● INSTRUCTIONS TO FOLLOW
Which lines below contain the word "median"? Copy each of them.

[Stored dataset items]

------------

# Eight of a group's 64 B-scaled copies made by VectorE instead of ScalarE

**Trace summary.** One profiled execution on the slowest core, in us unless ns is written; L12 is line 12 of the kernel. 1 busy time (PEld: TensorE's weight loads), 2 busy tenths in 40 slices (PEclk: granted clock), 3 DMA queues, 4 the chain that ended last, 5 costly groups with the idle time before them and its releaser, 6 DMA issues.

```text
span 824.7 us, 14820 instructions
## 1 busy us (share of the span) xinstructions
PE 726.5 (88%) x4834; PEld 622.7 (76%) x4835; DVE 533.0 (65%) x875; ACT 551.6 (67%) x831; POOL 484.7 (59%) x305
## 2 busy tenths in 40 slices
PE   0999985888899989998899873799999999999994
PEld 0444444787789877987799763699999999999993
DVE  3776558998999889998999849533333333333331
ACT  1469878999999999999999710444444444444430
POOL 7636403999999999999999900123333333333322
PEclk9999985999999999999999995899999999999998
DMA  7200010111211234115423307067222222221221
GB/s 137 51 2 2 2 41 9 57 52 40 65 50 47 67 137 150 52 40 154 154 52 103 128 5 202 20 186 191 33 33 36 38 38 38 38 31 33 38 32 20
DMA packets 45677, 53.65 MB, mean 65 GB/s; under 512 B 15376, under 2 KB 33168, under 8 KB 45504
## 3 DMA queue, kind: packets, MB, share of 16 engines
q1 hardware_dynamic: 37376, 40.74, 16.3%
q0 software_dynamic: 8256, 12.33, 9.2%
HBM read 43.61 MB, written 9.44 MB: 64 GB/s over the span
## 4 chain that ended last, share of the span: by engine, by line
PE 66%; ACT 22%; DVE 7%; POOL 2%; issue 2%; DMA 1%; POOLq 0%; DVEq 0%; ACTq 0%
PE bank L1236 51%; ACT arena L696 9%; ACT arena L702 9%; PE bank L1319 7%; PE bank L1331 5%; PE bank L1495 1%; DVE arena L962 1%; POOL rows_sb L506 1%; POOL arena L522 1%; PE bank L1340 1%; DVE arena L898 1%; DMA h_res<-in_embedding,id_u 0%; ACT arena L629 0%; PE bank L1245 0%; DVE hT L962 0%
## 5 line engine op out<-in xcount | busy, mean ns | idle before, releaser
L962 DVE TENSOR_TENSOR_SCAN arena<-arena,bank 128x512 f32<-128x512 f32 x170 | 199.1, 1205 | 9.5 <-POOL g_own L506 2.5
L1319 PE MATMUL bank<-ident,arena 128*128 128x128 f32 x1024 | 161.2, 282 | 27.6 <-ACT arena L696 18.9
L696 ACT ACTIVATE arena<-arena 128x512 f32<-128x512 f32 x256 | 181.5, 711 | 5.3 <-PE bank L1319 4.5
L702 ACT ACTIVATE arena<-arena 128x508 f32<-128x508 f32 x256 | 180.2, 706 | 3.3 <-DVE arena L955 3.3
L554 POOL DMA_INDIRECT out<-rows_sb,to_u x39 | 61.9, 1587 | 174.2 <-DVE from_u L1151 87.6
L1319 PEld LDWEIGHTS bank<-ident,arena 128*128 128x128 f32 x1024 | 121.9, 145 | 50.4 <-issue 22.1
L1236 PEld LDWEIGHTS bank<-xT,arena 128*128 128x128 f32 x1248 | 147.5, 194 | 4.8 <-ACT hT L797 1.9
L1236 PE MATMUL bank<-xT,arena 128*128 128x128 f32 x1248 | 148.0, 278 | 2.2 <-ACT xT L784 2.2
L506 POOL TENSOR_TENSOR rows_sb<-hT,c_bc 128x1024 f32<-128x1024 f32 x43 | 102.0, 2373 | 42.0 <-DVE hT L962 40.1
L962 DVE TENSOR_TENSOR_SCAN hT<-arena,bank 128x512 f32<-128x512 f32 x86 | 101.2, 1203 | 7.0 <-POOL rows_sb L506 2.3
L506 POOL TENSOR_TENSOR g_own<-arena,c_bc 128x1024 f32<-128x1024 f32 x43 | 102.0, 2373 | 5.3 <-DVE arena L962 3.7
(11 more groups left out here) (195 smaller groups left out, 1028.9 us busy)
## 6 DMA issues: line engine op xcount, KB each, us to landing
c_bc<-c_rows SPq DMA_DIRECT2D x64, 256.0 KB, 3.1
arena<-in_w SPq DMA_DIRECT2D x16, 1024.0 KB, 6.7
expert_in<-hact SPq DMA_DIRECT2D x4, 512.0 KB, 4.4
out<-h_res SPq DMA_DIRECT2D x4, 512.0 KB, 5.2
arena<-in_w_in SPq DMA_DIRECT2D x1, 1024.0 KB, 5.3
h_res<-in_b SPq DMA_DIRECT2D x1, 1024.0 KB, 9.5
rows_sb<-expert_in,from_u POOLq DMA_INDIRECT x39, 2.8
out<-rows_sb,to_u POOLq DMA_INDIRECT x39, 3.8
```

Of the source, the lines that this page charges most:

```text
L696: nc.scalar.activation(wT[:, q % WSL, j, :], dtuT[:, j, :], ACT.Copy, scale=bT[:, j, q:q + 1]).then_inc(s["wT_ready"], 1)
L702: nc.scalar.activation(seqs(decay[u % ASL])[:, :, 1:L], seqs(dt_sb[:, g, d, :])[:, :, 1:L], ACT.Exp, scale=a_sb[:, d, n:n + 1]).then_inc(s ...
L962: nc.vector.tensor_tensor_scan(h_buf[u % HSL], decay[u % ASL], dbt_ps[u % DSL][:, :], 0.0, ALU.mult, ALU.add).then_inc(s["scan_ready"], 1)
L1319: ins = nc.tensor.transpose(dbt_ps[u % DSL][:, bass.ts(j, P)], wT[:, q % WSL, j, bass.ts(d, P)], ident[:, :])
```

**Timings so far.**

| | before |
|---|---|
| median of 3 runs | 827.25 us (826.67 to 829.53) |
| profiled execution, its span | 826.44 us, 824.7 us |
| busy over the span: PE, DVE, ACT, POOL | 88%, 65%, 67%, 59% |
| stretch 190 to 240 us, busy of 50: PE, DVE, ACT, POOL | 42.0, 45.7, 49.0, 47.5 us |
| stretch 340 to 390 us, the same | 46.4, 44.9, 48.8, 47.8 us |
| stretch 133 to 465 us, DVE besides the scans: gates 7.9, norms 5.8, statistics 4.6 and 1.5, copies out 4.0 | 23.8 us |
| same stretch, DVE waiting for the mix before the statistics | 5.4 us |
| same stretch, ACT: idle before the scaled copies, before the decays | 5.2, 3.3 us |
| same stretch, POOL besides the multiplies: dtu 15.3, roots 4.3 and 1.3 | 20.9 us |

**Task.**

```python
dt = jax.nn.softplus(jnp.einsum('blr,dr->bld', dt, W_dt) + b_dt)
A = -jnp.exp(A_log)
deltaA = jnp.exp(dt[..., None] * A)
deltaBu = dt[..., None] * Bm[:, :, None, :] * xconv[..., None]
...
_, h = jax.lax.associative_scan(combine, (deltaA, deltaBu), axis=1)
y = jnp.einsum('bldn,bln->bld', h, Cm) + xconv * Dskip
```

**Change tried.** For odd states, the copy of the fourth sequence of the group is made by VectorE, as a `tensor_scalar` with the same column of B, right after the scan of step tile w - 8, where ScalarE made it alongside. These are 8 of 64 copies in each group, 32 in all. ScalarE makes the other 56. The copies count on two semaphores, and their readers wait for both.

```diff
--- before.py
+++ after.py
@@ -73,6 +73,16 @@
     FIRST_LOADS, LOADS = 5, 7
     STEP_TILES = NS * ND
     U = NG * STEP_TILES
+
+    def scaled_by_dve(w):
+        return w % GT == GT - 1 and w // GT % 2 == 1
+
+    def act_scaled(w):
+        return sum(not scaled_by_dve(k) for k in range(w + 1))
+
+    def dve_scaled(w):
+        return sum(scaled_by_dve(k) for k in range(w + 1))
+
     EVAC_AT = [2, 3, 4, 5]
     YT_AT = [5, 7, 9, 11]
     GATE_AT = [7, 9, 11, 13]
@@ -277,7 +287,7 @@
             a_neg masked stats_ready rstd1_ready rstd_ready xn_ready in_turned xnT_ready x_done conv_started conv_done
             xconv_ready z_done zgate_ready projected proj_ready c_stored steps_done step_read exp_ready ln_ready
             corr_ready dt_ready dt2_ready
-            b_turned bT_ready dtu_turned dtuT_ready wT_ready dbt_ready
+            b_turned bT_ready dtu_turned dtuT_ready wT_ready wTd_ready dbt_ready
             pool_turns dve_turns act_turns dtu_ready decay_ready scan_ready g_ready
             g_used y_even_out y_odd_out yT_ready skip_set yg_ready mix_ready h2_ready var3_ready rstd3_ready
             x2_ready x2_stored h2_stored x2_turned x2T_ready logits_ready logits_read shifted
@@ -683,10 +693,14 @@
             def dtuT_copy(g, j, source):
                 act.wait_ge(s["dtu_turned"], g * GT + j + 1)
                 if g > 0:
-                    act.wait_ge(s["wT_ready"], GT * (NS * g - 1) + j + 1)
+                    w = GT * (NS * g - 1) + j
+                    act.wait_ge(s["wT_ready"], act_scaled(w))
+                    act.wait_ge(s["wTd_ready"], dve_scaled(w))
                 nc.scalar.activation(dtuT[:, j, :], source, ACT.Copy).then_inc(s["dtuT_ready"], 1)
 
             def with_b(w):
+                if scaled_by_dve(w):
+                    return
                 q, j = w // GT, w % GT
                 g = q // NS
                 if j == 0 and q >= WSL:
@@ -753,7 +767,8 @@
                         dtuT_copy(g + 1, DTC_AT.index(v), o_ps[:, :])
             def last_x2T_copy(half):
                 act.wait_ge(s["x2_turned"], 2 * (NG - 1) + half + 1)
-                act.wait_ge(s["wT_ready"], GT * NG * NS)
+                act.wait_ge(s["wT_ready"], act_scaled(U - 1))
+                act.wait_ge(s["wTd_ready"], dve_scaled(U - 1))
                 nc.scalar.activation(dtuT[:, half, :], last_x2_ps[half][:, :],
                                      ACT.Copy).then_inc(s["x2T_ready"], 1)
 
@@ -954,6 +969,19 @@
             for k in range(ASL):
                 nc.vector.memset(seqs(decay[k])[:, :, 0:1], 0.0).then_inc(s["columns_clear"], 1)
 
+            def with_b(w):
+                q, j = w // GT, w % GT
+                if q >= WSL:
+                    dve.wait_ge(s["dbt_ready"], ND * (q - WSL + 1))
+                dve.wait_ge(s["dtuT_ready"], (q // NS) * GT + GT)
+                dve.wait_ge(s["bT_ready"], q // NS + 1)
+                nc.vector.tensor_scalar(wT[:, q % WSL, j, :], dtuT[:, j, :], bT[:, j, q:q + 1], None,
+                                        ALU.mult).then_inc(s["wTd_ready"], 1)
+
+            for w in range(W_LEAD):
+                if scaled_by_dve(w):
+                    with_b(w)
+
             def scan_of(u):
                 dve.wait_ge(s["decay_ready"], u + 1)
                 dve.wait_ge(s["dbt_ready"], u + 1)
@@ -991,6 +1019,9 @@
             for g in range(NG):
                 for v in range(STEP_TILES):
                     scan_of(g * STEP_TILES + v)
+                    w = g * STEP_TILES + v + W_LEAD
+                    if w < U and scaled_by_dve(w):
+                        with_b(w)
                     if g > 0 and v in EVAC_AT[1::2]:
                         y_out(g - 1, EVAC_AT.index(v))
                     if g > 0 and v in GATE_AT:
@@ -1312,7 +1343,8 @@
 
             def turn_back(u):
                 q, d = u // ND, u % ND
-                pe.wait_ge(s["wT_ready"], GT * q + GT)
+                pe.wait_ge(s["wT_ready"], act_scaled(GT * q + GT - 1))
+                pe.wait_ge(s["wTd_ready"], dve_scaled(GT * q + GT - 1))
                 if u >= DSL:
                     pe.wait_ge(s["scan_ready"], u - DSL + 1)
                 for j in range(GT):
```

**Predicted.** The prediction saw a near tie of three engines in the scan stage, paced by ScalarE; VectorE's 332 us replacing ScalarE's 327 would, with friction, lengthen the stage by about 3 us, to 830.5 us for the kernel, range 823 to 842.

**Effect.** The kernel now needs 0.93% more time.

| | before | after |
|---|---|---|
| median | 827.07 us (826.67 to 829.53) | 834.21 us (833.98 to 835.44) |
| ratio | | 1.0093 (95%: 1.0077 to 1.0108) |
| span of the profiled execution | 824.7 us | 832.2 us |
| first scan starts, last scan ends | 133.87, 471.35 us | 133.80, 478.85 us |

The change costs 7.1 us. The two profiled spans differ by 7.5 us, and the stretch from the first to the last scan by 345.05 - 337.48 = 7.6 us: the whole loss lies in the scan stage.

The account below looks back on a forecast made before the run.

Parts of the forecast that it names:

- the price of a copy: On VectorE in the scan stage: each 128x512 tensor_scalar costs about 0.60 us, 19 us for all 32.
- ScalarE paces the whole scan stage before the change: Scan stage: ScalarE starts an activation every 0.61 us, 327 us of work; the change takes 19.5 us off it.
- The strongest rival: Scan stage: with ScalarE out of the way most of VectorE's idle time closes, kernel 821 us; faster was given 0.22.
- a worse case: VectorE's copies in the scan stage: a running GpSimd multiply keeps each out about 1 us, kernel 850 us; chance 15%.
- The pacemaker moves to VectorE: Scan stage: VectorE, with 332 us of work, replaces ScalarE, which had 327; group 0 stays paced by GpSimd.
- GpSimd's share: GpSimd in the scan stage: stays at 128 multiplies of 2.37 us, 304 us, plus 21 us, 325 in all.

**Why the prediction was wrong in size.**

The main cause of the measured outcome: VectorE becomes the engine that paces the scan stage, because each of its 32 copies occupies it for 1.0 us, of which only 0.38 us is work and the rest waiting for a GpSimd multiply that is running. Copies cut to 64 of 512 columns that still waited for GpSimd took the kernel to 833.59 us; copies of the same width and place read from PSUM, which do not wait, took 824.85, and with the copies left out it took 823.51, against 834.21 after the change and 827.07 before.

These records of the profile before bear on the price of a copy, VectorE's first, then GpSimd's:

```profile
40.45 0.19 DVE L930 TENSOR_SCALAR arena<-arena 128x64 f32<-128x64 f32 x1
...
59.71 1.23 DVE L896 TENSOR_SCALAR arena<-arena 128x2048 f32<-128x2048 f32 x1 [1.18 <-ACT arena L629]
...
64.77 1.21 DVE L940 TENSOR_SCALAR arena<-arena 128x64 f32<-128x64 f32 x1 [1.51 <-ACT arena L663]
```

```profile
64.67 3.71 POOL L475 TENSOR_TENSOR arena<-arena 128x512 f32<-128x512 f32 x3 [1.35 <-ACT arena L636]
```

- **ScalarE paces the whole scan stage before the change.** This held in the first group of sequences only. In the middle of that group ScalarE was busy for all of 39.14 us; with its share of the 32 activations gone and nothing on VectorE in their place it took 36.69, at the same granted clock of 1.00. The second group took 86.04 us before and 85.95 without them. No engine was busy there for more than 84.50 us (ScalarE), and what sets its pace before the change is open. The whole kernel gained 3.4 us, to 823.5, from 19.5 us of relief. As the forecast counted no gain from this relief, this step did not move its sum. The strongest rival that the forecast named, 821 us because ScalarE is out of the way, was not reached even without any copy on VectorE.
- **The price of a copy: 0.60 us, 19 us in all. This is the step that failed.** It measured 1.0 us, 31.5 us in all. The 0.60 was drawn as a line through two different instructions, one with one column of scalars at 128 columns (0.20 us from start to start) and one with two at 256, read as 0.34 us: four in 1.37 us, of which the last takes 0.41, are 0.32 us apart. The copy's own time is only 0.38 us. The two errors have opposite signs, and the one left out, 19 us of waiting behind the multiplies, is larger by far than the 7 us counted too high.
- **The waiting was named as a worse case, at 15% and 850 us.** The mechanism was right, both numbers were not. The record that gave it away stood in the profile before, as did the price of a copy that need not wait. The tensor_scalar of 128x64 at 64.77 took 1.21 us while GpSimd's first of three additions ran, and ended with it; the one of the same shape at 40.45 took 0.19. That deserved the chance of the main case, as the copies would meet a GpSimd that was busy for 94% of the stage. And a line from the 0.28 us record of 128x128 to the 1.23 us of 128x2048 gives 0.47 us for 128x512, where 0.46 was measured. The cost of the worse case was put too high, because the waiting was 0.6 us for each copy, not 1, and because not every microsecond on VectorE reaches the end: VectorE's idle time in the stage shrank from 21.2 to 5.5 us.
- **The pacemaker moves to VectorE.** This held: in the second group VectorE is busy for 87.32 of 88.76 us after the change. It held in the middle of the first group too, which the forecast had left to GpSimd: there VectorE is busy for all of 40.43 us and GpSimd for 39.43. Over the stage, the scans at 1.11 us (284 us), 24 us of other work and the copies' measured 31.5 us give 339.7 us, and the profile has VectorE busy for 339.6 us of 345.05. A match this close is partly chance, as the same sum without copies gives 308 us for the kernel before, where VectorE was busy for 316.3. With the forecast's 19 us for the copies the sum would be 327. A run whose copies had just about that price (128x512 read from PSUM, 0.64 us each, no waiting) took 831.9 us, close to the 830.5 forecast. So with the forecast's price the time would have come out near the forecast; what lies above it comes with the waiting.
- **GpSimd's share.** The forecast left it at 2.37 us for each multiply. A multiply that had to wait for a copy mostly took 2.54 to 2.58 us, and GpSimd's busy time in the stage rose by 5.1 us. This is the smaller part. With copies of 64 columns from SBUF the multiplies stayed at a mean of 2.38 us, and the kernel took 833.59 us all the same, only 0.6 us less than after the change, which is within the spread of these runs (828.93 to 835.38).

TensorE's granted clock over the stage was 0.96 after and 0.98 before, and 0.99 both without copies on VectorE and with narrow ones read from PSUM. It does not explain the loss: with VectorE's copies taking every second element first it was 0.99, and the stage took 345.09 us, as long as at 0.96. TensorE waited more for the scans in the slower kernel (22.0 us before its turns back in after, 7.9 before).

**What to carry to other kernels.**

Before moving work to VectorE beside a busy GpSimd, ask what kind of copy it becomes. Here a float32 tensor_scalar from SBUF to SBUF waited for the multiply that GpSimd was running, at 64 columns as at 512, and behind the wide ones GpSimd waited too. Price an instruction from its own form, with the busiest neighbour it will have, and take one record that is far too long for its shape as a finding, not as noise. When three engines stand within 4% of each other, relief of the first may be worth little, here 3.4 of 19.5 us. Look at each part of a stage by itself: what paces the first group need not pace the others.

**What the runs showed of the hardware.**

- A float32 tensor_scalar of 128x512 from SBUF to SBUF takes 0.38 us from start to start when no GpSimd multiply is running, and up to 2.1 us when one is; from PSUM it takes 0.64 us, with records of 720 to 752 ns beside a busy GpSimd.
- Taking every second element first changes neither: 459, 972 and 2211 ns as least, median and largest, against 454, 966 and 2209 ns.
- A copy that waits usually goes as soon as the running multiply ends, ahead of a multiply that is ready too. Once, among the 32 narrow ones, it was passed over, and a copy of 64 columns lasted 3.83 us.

------------

● SOLVED PROBLEM
| median of 3 runs | 827.25 us (826.67 to 829.53) |
| median | 827.07 us (826.67 to 829.53) | 834.21 us (833.98 to 835.44) |
- Taking every second element first changes neither: 459, 972 and 2211 ns as least, median and largest, against 454, 966 and 2209 ns.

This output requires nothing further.